Provided information below:

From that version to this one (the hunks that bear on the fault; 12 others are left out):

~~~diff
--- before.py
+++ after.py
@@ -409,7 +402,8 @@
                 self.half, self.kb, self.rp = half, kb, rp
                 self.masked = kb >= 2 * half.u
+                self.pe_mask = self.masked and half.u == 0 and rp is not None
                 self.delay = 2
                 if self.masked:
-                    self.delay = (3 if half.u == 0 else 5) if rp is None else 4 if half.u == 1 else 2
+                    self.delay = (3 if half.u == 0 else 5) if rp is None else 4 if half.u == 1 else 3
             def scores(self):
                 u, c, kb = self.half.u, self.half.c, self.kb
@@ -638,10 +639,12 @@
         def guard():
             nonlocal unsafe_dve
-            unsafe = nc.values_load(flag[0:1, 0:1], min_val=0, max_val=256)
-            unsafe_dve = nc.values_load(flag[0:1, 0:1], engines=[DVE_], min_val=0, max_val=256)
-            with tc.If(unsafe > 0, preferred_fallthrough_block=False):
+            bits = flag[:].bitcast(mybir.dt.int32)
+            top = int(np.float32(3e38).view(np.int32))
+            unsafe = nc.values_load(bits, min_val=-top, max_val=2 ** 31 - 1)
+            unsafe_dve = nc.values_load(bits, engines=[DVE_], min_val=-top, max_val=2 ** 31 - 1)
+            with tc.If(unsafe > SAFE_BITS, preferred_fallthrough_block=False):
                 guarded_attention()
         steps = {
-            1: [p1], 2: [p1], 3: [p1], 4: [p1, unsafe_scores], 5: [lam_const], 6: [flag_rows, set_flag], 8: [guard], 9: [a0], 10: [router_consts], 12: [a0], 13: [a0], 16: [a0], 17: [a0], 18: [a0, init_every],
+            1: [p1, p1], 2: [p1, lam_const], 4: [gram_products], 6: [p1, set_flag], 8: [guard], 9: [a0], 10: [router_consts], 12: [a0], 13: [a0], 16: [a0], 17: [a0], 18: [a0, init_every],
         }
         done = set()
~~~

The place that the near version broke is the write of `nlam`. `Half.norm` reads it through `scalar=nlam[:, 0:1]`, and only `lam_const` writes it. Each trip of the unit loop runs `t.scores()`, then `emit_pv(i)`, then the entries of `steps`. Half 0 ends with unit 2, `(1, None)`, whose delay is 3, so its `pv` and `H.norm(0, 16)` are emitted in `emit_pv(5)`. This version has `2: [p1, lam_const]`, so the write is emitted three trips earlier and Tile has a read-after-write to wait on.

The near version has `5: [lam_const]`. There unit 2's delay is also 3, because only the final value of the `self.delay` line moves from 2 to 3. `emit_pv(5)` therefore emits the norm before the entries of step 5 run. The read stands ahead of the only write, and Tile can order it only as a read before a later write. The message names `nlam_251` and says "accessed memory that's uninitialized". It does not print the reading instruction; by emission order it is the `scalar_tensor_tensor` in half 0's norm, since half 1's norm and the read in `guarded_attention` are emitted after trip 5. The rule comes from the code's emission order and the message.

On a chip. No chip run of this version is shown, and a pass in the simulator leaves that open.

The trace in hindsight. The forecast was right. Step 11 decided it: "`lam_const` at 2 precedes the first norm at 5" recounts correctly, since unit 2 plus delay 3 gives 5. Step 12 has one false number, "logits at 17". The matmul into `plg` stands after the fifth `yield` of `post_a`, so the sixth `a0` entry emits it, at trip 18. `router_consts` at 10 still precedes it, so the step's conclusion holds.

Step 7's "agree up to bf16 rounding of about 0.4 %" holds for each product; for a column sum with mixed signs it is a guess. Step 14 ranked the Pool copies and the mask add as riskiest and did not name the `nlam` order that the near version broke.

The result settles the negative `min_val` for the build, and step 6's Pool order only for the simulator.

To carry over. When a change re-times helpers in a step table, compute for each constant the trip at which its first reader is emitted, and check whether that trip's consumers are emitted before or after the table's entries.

End of Provided information.

Exercise directions - Search the entries for the word "emits" and copy every line that holds it.

Written answer -
The near version has `5: [lam_const]`. There unit 2's delay is also 3, because only the final value of the `self.delay` line moves from 2 to 3. `emit_pv(5)` therefore emits the norm before the entries of step 5 run. The read stands ahead of the only write, and Tile can order it only as a read before a later write. The message names `nlam_251` and says "accessed memory that's uninitialized". It does not print the reading instruction; by emission order it is the `scalar_tensor_tensor` in half 0's norm, since half 1's norm and the read in `guarded_attention` are emitted after trip 5. The rule comes from the code's emission order and the message.
The trace in hindsight. The forecast was right. Step 11 decided it: "`lam_const` at 2 precedes the first norm at 5" recounts correctly, since unit 2 plus delay 3 gives 5. Step 12 has one false number, "logits at 17". The matmul into `plg` stands after the fifth `yield` of `post_a`, so the sixth `a0` entry emits it, at trip 18. `router_consts` at 10 still precedes it, so the step's conclusion holds.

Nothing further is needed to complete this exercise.